Les enfants sans abri luttent pour survivre dans les rues de la capitale éthiopienne

Derrière l’espace public le plus emblématique d’Addis-Abeba, la place Meskel, dans une ruelle pavée à l’ombre de gratte-ciel à moitié finis, se trouve un petit coin de la capitale éthiopienne connu par les habitants sous le nom de « DC ».

Niché entre des maisons closes exiguës et des bars faiblement éclairés, il se compose d’habitations surbaissées au toit de tôle contenant des rangées de lits superposés. Chaque nuit, des centaines d’enfants sans-abri viennent chercher un endroit où dormir, parfois deux pour un matelas.

Une maison, tenue par Mabit, 27 ans, et sa famille de six personnes, accueille environ deux douzaines d’enfants par nuit. Elle leur facture 20 birr (50p) chacun, et cuisine de la nourriture pour leur vendre. Les dortoirs sont humides et bondés, et certains garçons peuvent être ivres et violents, mais c’est mieux qu’une nuit dans la rue.
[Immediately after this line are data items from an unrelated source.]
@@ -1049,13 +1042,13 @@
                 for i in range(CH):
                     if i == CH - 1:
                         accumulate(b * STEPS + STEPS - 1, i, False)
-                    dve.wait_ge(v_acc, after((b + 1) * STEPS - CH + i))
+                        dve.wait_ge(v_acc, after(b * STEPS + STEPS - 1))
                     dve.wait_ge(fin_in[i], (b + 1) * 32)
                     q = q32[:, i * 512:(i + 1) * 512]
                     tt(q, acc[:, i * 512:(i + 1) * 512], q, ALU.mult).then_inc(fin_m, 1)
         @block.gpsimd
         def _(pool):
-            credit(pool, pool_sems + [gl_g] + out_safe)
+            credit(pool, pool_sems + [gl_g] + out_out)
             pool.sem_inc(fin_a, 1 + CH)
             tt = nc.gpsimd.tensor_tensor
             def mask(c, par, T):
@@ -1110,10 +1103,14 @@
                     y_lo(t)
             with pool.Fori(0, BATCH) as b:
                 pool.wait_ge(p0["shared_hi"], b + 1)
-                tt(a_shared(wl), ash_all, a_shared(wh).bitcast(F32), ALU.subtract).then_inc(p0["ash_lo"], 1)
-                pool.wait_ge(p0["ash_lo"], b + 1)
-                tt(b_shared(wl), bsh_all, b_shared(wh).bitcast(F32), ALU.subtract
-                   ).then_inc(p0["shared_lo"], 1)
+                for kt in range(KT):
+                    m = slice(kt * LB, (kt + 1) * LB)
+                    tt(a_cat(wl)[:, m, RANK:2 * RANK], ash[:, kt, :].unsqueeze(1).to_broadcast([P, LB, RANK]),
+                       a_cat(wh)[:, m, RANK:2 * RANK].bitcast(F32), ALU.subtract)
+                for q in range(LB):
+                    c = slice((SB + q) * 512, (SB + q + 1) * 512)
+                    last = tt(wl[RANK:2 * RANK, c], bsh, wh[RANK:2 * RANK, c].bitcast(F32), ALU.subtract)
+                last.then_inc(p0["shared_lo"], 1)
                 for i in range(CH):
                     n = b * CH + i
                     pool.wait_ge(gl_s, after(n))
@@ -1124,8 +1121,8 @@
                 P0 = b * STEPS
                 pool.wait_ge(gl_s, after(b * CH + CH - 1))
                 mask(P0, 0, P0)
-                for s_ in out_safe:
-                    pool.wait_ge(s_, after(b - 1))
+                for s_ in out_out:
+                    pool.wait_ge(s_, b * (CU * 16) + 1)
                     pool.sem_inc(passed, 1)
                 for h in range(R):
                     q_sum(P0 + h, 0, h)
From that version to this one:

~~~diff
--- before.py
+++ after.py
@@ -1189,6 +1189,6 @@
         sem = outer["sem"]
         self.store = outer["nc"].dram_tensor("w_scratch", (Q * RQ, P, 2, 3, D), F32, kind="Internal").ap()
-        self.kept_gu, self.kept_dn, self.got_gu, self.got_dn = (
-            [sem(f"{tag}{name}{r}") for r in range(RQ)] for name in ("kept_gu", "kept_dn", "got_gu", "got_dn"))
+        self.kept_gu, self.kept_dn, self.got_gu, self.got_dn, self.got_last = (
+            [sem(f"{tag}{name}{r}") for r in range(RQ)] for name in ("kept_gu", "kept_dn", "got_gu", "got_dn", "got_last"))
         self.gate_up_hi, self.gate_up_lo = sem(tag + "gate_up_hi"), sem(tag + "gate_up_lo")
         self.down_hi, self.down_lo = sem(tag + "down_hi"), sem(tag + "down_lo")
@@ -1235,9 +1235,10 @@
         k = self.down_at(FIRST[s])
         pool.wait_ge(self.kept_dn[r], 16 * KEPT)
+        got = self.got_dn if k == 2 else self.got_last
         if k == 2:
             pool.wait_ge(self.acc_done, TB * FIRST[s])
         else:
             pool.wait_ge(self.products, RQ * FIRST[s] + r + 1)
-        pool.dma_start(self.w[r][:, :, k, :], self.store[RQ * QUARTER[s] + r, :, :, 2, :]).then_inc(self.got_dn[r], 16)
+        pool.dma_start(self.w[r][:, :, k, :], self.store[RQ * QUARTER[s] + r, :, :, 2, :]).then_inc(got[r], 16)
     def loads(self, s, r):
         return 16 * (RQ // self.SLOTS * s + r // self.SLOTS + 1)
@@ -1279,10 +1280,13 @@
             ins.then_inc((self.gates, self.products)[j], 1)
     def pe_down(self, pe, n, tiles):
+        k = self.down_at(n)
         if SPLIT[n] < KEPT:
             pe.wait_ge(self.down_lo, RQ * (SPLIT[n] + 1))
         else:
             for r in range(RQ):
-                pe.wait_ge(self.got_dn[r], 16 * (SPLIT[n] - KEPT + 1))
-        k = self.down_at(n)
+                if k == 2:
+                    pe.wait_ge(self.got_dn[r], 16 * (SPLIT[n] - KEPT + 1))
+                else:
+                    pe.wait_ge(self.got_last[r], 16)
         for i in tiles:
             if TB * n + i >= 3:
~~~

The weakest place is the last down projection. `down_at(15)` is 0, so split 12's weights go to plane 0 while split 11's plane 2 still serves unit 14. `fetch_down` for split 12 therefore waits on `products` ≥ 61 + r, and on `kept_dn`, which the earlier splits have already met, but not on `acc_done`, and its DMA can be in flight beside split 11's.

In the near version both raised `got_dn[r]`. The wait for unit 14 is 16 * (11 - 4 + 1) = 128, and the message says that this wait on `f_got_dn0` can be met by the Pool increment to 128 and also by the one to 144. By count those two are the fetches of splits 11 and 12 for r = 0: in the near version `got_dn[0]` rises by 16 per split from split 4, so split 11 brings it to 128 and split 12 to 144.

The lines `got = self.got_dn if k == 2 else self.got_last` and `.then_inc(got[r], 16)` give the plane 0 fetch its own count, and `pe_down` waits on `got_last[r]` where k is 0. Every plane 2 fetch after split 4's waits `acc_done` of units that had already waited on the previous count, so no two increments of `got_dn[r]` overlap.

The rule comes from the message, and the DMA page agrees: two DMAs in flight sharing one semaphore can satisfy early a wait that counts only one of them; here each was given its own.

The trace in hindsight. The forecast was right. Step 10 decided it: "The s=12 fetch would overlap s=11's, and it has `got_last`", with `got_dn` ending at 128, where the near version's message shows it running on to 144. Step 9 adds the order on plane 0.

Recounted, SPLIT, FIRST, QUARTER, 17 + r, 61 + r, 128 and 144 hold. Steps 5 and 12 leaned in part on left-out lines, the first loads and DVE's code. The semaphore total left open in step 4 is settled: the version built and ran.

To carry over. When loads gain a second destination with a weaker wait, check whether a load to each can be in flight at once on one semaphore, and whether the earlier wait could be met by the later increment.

« C’est comme l’Amérique », dit Mabit, expliquant le surnom du quartier.  » C’est un meilleur endroit pour les garçons. »
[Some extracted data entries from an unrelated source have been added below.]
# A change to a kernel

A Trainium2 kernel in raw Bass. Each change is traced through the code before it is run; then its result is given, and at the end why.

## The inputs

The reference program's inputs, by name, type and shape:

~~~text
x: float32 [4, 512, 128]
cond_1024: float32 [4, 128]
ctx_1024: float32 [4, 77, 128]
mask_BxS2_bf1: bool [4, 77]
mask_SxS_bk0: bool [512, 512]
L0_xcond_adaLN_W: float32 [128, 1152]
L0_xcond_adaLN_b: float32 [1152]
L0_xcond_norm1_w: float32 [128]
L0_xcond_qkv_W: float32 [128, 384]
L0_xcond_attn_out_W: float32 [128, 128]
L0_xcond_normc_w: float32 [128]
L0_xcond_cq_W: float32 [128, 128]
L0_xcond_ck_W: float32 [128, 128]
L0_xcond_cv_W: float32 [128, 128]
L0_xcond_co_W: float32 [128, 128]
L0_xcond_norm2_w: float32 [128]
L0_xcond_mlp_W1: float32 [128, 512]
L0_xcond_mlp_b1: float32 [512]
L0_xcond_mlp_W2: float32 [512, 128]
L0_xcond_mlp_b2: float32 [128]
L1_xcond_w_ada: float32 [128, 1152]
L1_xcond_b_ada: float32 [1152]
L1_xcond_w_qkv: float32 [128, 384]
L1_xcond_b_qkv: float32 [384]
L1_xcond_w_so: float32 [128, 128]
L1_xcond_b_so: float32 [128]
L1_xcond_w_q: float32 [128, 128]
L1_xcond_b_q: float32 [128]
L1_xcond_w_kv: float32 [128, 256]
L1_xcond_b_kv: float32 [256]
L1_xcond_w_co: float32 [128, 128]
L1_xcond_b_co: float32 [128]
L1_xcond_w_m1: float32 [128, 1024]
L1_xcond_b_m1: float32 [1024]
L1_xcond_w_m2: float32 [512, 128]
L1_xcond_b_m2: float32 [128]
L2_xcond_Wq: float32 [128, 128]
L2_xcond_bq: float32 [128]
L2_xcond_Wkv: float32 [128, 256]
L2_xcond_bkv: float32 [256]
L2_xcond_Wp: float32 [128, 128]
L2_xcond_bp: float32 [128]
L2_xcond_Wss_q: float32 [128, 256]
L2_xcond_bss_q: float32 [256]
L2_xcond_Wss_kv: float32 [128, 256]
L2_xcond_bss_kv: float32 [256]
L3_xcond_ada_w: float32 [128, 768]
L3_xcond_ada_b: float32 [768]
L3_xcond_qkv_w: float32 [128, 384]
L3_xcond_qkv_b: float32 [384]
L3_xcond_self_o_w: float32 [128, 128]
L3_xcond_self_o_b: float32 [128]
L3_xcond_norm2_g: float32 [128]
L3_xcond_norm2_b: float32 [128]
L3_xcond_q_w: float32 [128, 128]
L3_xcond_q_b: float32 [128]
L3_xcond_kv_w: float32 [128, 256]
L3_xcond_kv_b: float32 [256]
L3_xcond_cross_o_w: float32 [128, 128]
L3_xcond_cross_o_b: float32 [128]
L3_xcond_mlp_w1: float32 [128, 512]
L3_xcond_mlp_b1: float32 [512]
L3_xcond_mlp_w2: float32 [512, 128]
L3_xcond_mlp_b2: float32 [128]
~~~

Les enfants des rues, en particulier les jeunes garçons, sont de plus en plus visibles à Addis-Abeba ces dernières années. Des milliers de personnes font du commerce aux intersections étouffées par la circulation de la ville, certains colportent des cigarettes et du chewing-gum, d’autres mendient. De nombreuses bouteilles en plastique d’embrayage remplies de colle à partir desquelles elles reniflent régulièrement.

La dernière enquête officielle remonte à 2010, mais on estimait alors que 12 000 enfants vivaient non accompagnés dans les rues de la capitale. Les ONG estiment aujourd’hui des chiffres beaucoup plus élevés. Mabit, qui loue des lits à des enfants depuis une décennie, estime également que les chiffres augmentent, un point de vue repris par les responsables.

« Nous avons un très gros problème – et il devient de plus en plus grand », explique Hunegnaw Ayele Abate, directeur de la protection sociale au bureau du travail et des affaires sociales de la ville.

Des enfants de six ans seulement viennent en ville pour échapper à la corvée rurale et, dans de nombreux cas, à la rupture familiale. « La raison est toujours la pauvreté – mais la pauvreté plus », explique Lynn Kay, directrice pays de Retrak Ethiopia, une organisation qui sauve les enfants des rues à Addis-Abeba et les réunit avec leurs familles.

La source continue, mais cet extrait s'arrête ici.